Online businesses with minimal purchase barriers face the highest risk, particularly those offering digital goods with instant delivery. The damage extends beyond the test transactions themselves.
Your business can experience increased decline rates as card issuers flag suspicious activity patterns, potentially blocking legitimate customer transactions. Additionally, you can face increased chargeback rates and potential merchant account penalties even though your business was merely the testing ground, not the final target.
2. Account Takeover Fraud
Account takeover fraud occurs when criminals gain unauthorised access to customer accounts through credential stuffing, phishing or malware. Once inside, they change account details, make unauthorised purchases or drain stored value before the legitimate owner notices.
This fraud variant has surged as more businesses store payment credentials for convenience.
Subscription services, ecommerce platforms with saved payment methods and loyalty programmes face the highest risk. The fraud typically begins with credential harvesting through data breaches or phishing campaigns, then scales through automated login attempts across multiple sites.
Businesses often fail to detect these attacks until customers report unauthorised charges. Beyond immediate financial losses, the reputational damage can be severe—customers blame your security practices for allowing access to their accounts, leading to permanent customer loss and negative reviews.
3. Friendly Fraud
Friendly fraud occurs when legitimate customers dispute valid charges with their bank rather than requesting refunds directly from merchants.
Whether intentional or due to confusion (forgotten purchases, unrecognised billing descriptors, family member purchases), these customers claim they didn’t authorise the transaction or didn’t receive the goods or services.
Banks typically favour cardholders in disputes, forcing merchants to provide extensive evidence to overturn chargebacks.
The most insidious aspect is that friendly fraudsters often continue making purchases while disputing previous transactions, creating an ongoing revenue drain that’s difficult to detect through standard fraud screening that focuses on new transactions.
4. Refund Fraud
Refund fraud exploits merchant return policies through deceptive practices to obtain money or merchandise. Common tactics include returning stolen merchandise for cash, claiming non-delivery of received items (also called “DNA fraud”) or returning counterfeit products or empty boxes while keeping the original items.
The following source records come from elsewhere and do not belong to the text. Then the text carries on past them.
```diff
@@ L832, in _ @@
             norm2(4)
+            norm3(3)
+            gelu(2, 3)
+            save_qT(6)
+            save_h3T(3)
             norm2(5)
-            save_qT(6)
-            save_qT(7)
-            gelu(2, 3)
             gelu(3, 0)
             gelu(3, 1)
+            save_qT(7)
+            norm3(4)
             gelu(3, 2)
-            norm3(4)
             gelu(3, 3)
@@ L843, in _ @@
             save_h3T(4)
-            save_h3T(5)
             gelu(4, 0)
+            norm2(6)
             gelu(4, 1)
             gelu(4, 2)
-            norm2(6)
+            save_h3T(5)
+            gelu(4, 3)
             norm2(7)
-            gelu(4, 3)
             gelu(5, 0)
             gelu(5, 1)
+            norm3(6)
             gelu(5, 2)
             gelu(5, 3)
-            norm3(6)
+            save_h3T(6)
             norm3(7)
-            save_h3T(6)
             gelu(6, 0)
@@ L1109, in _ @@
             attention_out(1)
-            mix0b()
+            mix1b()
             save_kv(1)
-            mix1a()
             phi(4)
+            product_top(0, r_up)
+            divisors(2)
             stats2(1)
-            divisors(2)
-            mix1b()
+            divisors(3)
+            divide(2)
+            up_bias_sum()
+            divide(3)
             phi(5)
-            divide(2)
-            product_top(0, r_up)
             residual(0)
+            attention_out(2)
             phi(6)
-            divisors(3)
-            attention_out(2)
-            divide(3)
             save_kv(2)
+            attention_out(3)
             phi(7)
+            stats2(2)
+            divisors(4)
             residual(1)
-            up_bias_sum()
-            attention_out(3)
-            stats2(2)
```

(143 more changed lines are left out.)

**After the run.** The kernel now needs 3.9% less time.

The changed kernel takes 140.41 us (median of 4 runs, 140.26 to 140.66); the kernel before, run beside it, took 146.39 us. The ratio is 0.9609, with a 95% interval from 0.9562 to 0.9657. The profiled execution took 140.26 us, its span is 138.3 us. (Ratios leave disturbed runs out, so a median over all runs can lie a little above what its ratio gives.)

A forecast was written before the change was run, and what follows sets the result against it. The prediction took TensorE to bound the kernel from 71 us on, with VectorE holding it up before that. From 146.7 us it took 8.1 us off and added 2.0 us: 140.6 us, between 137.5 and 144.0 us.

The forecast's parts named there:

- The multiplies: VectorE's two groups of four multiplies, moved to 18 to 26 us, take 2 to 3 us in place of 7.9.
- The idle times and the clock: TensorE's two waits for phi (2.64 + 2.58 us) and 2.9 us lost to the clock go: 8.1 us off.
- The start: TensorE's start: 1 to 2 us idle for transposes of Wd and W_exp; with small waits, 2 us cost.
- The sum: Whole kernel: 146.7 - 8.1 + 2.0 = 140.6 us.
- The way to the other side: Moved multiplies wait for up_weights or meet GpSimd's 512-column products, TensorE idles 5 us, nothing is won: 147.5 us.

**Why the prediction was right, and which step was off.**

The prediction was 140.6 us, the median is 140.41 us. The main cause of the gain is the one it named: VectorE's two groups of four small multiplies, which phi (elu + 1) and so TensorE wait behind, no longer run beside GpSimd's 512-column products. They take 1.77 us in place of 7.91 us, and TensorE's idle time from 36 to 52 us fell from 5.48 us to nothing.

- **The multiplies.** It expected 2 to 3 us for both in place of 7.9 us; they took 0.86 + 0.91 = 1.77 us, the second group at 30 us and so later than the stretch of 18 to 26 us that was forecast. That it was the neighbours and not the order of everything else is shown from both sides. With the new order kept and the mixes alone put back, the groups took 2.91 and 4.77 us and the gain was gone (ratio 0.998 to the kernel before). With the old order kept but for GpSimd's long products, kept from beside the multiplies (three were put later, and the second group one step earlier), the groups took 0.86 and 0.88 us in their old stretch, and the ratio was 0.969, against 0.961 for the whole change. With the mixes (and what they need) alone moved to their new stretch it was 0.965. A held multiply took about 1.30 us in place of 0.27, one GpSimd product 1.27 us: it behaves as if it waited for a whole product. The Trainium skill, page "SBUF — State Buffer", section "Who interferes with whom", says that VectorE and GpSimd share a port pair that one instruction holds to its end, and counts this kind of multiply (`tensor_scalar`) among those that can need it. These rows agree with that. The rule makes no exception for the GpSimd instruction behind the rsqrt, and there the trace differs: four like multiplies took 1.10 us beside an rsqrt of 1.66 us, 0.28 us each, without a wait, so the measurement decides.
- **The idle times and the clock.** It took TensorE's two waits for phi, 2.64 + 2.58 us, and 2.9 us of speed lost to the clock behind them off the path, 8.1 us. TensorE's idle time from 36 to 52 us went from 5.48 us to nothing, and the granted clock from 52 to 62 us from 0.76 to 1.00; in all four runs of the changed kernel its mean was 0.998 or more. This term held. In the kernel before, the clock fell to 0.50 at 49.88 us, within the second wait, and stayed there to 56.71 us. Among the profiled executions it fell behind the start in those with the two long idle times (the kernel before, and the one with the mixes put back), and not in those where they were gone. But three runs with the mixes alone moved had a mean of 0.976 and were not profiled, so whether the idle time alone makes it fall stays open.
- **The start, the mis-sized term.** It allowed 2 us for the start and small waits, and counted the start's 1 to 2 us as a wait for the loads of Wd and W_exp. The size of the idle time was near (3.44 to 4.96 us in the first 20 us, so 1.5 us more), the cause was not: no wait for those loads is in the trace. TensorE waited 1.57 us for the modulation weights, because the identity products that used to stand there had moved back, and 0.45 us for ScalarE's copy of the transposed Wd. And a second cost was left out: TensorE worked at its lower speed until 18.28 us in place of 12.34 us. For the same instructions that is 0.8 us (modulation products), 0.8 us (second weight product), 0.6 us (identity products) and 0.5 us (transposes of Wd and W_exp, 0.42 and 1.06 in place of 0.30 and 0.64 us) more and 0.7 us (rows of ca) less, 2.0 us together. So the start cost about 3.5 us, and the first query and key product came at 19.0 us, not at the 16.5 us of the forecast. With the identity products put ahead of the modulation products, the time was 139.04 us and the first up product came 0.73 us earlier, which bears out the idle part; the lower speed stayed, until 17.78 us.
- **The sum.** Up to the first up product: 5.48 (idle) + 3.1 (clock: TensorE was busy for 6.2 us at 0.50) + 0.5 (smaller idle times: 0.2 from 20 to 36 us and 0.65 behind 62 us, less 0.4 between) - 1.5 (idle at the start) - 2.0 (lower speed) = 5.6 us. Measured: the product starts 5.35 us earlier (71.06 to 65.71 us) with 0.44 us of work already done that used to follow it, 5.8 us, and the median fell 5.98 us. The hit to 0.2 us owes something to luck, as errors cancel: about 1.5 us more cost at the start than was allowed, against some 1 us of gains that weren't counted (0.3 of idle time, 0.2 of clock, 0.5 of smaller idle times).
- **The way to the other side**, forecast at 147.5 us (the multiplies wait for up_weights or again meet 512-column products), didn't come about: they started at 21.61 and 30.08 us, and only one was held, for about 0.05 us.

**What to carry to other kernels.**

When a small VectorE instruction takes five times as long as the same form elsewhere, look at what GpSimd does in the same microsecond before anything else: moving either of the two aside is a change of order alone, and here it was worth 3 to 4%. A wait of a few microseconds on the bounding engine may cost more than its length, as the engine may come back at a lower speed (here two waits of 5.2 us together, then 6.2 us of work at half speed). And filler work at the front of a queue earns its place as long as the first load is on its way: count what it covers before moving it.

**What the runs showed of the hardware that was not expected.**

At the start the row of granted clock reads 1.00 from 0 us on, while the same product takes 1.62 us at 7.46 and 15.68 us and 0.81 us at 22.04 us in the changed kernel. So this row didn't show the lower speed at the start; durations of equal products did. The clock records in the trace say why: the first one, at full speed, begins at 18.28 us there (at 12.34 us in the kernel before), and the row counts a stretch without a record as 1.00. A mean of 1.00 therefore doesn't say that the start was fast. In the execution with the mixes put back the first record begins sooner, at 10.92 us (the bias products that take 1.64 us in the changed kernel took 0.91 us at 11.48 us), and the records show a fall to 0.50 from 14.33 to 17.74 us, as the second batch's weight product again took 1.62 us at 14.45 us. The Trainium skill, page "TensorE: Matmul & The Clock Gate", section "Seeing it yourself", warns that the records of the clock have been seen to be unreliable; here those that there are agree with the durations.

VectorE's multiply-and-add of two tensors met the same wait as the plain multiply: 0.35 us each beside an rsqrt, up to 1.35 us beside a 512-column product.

More sophisticated schemes involve purchasing items with stolen payment credentials, then requesting refunds to different payment methods.
Omnichannel retailers and high-value product merchants face the greatest exposure to refund fraud. The challenge in detection stems from the legitimate appearance of most refund requests and the customer service pressure to process returns quickly.
Many merchants lack systems that connect return transaction data with original purchase information, creating blind spots that fraudsters exploit. The costs extend beyond the fraudulent refunds themselves to include shipping, restocking and investigation expenses.
5. Triangulation Fraud
Triangulation fraud involves three parties: the fraudster, an unsuspecting customer and a legitimate business.
Criminals create fake storefronts offering heavily discounted products. When genuine customers make purchases on these sites, the fraudsters use stolen payment credentials to buy the actual products from legitimate retailers and ship them to the customers.
The unsuspecting buyers receive their products while the fraudsters pocket the payments, leaving merchants with chargebacks when the real cardholders discover the unauthorised transaction.
Detection proves difficult because shipping addresses match order details and the fraudsters carefully select cards from the same regions as their customers to avoid triggering geographical fraud alerts.